Aside from Belgium, only France makes polio vaccinations mandatory by law. In the United States, children must be vaccinated against many diseases including polio, but most states allow children to opt out if their parents have religious or “philosophical” objections.

In the U.S. state of Maryland, prosecutors and school officials in one county threatened truancy charges against parents who failed to vaccinate their children. The measure sharply reduced the number of unvaccinated children although nobody has been charged.

The only other case of mandatory polio vaccines is during the Muslim yearly Hajj pilgrimage in Saudi Arabia. Pilgrims from polio-endemic countries — Afghanistan, India, Nigeria and Pakistan — must prove they have been vaccinated. Saudi officials even give them an extra dose upon arrival at the airport.

Since the polio virus can live in the human body for weeks, it jumps borders easily. That makes health officials even in developed countries nervous, since the threat of an outbreak remains as long as the virus is circulating anywhere.

Polio is a highly infectious disease spread through water that mainly strikes children under five. Initial symptoms include fever, headaches, vomiting, stiffness in the neck and fatigue. The polio virus invades the body’s nervous system and can lead to irreversible paralysis within hours. In extreme cases, children can die when their breathing muscles are immobilized.

Incidence has dropped by 99 percent since the World Health Organization and partners began their eradication effort in 1988. But the virus is still entrenched in Afghanistan, India, Nigeria and Pakistan, and occasionally pops up elsewhere.

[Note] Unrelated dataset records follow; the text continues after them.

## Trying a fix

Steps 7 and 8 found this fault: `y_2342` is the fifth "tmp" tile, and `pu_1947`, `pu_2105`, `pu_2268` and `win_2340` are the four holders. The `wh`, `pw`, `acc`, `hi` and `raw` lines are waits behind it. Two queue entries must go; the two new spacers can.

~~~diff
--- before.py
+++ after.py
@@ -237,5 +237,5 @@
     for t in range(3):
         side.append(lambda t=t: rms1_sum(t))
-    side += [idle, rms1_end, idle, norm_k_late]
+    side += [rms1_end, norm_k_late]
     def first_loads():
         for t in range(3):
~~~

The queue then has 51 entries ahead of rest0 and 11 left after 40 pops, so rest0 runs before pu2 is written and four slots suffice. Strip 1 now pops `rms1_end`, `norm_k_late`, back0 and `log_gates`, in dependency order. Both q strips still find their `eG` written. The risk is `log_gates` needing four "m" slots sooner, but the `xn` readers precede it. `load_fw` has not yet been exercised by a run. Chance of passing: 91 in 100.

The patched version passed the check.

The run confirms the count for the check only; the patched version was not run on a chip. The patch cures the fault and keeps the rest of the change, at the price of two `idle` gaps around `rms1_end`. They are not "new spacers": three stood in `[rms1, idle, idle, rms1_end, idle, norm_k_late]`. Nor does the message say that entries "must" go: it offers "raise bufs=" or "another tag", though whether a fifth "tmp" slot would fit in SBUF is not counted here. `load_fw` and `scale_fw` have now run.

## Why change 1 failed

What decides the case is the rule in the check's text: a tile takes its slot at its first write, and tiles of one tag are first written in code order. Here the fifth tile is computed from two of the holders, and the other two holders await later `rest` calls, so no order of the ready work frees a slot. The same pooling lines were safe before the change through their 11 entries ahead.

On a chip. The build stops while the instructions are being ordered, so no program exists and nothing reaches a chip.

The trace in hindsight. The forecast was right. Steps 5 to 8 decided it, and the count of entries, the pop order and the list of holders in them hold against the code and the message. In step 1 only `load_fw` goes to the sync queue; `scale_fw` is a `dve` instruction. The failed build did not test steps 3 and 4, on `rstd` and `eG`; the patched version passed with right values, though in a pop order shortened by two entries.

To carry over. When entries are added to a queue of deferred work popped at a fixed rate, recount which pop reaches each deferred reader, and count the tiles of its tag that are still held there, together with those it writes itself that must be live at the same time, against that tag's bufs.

For developed countries, imported polio cases could cause chaos in the health system, warned Dr. Steve Cochi, an immunization expert at the United States’ Centers for Disease Control and Prevention.

He said that unlike other medical problems, in which rejecting treatment only affects the individual, refusing a vaccine for a transmissible disease like polio puts others at risk as well.

“Most of the time, polio outbreaks do spill into the general population,” Cochi said.

Ethicists argue that people who refuse vaccinations are taking advantage of everyone else who has been vaccinated. Once the majority of a population is vaccinated, there are few susceptible people the disease can infect, thus lowering the odds of an outbreak.

People who refuse to be vaccinated are “free riders,” Harris said. “They can only afford to refuse the vaccine because they are surrounded by people who have fulfilled their obligations to the community.”

Health officials doubt that Belgium’s strategy will be useful to countries still battling polio.

“It is up to individual countries to decide their own policies, but we do not feel that imprisonment would help,” said Dr. David Heymann, WHO’s top polio official.